Starting with the line containing "1. The diff" and going on through the line containing "4. Does slab", return the lines of the data below exactly, and only those.

• • • • • • •

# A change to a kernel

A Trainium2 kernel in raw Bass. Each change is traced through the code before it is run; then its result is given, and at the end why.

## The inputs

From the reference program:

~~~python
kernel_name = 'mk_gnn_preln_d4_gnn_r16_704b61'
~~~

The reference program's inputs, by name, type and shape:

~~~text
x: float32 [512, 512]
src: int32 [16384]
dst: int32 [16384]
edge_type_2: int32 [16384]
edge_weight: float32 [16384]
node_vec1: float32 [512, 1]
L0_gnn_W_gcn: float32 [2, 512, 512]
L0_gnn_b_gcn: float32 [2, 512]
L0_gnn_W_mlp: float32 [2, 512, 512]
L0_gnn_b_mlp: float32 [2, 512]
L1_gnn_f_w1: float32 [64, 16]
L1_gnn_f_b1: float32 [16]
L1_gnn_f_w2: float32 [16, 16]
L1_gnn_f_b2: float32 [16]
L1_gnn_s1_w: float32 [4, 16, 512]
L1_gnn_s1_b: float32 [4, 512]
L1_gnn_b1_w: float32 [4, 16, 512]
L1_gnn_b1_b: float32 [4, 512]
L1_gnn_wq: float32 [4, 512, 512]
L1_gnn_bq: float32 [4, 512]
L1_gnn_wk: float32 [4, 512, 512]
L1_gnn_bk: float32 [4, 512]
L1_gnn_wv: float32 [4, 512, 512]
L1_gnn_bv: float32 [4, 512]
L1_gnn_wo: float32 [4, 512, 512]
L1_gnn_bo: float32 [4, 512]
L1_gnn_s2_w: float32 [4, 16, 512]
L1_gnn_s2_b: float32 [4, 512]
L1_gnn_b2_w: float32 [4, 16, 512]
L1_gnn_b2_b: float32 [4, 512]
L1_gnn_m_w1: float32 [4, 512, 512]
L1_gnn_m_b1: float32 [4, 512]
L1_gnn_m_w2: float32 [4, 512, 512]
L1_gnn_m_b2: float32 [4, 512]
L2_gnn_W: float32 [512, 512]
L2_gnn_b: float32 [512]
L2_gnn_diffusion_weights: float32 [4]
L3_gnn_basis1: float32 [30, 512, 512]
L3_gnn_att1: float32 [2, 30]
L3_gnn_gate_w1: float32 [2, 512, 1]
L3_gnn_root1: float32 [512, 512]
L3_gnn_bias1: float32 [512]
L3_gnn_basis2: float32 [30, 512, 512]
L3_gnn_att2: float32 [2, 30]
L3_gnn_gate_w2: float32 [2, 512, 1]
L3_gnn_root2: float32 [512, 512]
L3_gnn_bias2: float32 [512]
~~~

• • • • • • •

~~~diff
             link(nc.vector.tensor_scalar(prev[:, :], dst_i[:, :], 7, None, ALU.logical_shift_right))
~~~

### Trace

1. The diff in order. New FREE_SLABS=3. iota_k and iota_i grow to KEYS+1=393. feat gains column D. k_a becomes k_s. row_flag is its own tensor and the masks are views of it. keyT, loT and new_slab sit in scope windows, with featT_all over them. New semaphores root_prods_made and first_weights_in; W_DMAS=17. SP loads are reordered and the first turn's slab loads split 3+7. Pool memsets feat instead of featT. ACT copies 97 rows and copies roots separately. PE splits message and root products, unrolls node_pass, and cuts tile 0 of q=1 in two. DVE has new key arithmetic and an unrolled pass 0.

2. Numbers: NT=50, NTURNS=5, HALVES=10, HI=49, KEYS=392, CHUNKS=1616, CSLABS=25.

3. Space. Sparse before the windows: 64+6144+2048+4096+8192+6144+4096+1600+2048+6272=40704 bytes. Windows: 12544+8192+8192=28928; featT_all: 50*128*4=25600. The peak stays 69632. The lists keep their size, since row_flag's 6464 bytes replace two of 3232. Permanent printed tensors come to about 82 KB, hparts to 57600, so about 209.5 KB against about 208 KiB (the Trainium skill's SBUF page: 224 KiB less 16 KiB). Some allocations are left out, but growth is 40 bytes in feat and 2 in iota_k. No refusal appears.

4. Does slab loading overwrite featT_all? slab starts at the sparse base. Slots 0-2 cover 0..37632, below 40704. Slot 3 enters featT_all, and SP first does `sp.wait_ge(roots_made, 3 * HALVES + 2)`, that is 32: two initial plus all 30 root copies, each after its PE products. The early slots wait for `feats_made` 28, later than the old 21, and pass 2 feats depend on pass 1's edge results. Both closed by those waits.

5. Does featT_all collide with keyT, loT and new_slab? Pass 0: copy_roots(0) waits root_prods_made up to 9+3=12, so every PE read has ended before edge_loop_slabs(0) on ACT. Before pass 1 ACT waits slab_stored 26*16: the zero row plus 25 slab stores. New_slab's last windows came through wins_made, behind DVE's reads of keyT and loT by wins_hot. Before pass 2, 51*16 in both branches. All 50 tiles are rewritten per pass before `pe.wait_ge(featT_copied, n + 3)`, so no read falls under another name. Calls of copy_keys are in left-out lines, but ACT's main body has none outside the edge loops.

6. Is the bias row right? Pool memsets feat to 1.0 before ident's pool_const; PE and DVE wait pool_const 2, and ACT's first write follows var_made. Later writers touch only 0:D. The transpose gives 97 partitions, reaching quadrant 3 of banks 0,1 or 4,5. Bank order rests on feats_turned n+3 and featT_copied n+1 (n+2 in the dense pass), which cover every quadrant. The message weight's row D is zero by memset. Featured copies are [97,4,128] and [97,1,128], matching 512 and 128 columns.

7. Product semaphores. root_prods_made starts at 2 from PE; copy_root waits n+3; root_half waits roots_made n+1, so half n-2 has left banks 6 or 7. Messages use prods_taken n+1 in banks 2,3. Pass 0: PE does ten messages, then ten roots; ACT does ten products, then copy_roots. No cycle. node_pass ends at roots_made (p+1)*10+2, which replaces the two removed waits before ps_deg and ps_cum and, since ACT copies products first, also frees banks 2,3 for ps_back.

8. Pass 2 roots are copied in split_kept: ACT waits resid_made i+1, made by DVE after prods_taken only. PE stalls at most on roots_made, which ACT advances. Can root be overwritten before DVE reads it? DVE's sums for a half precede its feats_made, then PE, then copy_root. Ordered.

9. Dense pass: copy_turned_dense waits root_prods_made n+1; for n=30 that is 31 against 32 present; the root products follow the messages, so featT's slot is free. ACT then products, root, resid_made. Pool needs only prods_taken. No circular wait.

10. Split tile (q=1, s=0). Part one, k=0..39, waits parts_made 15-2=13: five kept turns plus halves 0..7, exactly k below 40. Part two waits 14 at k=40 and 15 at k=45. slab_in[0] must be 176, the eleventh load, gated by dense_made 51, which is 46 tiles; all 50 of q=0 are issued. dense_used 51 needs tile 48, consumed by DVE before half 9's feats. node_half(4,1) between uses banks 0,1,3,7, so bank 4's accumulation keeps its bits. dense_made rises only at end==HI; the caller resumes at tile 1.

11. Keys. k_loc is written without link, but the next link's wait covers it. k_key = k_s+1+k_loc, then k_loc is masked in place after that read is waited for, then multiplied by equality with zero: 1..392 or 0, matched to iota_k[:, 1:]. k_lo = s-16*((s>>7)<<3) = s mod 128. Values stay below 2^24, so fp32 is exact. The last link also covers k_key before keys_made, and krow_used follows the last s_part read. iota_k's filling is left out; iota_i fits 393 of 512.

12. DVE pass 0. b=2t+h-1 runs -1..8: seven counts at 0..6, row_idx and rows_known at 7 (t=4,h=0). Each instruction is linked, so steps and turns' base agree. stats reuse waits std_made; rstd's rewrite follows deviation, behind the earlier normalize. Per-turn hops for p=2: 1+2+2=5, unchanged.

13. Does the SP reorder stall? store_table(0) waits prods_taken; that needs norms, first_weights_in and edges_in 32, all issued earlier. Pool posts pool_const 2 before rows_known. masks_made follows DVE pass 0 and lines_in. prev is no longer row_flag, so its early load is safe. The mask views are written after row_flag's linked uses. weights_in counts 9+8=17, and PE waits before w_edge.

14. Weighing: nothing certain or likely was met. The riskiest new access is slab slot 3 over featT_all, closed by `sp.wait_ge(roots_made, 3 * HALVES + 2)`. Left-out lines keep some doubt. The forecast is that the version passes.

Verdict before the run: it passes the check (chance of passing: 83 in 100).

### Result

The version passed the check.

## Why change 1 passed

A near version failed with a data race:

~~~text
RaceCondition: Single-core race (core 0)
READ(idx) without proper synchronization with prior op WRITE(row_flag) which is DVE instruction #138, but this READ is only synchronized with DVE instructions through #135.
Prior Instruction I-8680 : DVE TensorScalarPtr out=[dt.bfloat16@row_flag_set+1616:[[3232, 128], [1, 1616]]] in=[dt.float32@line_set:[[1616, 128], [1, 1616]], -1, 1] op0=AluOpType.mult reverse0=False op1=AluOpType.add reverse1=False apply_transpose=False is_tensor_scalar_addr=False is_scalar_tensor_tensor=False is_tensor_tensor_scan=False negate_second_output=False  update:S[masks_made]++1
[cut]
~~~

• • • • • • •

ANSWER SECTION:
1. The diff in order. New FREE_SLABS=3. iota_k and iota_i grow to KEYS+1=393. feat gains column D. k_a becomes k_s. row_flag is its own tensor and the masks are views of it. keyT, loT and new_slab sit in scope windows, with featT_all over them. New semaphores root_prods_made and first_weights_in; W_DMAS=17. SP loads are reordered and the first turn's slab loads split 3+7. Pool memsets feat instead of featT. ACT copies 97 rows and copies roots separately. PE splits message and root products, unrolls node_pass, and cuts tile 0 of q=1 in two. DVE has new key arithmetic and an unrolled pass 0.

2. Numbers: NT=50, NTURNS=5, HALVES=10, HI=49, KEYS=392, CHUNKS=1616, CSLABS=25.

3. Space. Sparse before the windows: 64+6144+2048+4096+8192+6144+4096+1600+2048+6272=40704 bytes. Windows: 12544+8192+8192=28928; featT_all: 50*128*4=25600. The peak stays 69632. The lists keep their size, since row_flag's 6464 bytes replace two of 3232. Permanent printed tensors come to about 82 KB, hparts to 57600, so about 209.5 KB against about 208 KiB (the Trainium skill's SBUF page: 224 KiB less 16 KiB). Some allocations are left out, but growth is 40 bytes in feat and 2 in iota_k. No refusal appears.

4. Does slab loading overwrite featT_all? slab starts at the sparse base. Slots 0-2 cover 0..37632, below 40704. Slot 3 enters featT_all, and SP first does `sp.wait_ge(roots_made, 3 * HALVES + 2)`, that is 32: two initial plus all 30 root copies, each after its PE products. The early slots wait for `feats_made` 28, later than the old 21, and pass 2 feats depend on pass 1's edge results. Both closed by those waits.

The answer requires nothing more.